AI is exploding and democratizing simultaneously

Autonomy and Combat

What does all of this mean for modern warfare? Everyone has access to this tech and innovation is rapidly bringing these technologies into combat. We are right in the middle of a new powerful technology that will shape the future of war. Buckle up.

Let’s look at this in the context of Ukraine. The Ukraine-Russia war has seen unprecedented use of increasingly autonomous drones for surveillance, target acquisition, and direct attacks, altering traditional warfare dynamics significantly. The readily available components combined with rapid iteration cycles have democratized aerial warfare, allowing Ukraine to conduct operations that were previously the domain of nations with more substantial air forces and level the playing field against a more conventionally powerful adversary. These technologies are both accessible and affordable. While drones contribute to risk-taking by allowing for expendability, they don’t necessarily have to be survivable if they are numerous and inexpensive.

The future of warfare will require machine intelligence, mass and rapid iterations

The conflict has also underscored the importance of counter-drone technologies and tactics. Both sides have had to adapt to the evolving drone threat by developing means to detect, jam, or otherwise neutralize opposing drones. Moreover, drones have expanded the information environment, allowing unprecedented levels of surveillance and data collection which have galvanized global support for the conflict and provided options to create propaganda, to boost morale, and to document potential war crimes.
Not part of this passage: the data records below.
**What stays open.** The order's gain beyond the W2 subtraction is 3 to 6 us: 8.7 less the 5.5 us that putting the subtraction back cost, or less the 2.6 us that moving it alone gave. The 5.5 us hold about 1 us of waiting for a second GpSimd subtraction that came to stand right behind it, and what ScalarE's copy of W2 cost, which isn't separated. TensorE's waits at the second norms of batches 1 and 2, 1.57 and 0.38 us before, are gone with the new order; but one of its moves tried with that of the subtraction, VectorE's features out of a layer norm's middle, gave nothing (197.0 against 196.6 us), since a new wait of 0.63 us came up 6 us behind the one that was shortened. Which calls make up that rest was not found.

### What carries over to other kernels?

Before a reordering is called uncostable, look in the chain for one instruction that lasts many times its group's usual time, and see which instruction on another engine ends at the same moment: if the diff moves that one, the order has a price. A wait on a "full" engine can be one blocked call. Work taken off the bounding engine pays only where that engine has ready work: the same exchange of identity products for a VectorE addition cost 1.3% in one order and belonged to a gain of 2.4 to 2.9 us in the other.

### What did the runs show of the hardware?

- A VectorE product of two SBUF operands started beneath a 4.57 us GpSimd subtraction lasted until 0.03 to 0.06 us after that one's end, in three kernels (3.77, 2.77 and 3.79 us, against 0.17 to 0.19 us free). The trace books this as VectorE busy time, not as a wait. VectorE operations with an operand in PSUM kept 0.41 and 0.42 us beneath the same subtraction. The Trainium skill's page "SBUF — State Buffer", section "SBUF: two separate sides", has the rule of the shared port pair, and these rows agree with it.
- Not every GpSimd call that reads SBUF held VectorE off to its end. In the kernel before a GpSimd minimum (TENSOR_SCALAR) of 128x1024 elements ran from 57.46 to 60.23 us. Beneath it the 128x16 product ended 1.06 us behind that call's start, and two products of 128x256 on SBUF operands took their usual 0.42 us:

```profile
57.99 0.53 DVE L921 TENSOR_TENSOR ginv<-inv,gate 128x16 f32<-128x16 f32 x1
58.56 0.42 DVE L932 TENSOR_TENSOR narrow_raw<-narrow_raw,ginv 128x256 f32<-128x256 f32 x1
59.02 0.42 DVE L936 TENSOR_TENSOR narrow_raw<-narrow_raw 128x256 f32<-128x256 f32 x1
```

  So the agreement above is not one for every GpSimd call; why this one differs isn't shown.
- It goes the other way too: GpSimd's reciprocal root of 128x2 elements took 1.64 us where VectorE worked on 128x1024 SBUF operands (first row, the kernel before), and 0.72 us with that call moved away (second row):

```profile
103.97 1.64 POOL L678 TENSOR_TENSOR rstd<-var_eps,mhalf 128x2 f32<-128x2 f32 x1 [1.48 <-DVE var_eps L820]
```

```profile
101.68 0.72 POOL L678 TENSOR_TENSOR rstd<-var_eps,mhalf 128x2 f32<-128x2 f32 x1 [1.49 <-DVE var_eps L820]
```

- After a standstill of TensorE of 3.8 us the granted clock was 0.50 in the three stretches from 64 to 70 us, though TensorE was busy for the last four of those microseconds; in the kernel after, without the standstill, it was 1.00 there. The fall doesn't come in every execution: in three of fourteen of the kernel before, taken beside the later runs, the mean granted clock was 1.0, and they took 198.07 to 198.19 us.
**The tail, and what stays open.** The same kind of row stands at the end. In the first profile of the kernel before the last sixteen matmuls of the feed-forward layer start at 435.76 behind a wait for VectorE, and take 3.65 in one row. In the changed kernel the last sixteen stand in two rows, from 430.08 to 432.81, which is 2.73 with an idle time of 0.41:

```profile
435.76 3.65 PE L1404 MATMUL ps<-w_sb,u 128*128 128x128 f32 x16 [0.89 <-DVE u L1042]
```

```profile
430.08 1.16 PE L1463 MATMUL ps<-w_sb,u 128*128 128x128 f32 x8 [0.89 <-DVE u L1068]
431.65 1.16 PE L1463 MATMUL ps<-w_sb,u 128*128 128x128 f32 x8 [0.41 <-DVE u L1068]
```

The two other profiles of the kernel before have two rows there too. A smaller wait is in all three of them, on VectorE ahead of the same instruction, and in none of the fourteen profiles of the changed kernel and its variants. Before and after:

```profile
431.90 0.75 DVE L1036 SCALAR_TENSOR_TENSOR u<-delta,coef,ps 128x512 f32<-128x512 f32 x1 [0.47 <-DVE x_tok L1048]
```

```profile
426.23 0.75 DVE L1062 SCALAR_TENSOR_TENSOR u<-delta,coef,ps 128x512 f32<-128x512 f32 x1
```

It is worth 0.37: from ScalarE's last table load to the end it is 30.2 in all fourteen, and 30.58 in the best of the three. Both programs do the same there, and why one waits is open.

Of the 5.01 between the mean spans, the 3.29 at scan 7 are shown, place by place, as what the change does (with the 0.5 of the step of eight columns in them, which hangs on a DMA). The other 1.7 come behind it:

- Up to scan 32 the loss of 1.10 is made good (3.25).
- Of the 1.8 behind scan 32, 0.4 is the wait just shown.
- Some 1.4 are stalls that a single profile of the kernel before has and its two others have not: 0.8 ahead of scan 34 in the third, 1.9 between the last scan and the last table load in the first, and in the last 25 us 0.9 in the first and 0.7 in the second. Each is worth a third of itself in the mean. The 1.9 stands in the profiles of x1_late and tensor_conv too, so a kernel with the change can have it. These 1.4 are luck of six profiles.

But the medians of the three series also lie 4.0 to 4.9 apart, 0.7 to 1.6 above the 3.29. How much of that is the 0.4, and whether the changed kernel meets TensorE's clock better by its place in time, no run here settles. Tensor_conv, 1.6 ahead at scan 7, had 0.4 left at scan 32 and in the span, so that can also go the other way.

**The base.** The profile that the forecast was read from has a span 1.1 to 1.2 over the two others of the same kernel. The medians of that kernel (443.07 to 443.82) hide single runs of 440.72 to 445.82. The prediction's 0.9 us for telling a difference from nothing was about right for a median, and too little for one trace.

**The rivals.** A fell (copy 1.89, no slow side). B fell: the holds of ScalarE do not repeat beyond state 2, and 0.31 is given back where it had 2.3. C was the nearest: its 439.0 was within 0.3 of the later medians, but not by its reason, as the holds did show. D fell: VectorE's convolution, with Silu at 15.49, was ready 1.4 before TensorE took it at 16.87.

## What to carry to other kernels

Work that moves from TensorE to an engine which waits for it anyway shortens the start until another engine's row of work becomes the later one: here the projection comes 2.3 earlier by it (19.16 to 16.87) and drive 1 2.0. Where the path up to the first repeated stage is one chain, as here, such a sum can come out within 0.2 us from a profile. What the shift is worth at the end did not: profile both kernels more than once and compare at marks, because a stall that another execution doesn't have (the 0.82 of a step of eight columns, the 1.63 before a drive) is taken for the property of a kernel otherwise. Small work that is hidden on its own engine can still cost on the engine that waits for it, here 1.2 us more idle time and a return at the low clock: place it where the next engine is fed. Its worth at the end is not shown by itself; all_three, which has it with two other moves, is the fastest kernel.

The effects are real. More than 200 companies manufacture drones within Ukraine and some estimates show that 30% of the Russian Black Sea fleet has been destroyed by uncrewed systems. Larger military drones like the Bayraktar TB2 and Russian Orion have seen decreased use as they became easier targets for anti-air systems. Ukrainian forces have adapted with smaller drones, which have proved effective at a tactical level, providing real-time intelligence and precision strike capabilities. Ukraine has the capacity to produce 150,000 drones every month, and may be able to produce two million drones by the end of the year and they have struck over 20,000 Russian targets.

As the war continues, innovations in drone technology persist, reflecting the growing importance of drones in modern warfare. The conflict has shown that while drones alone won’t decide the outcome of the war, they will undeniably influence future conflicts and continue to shape military doctrine and strategy.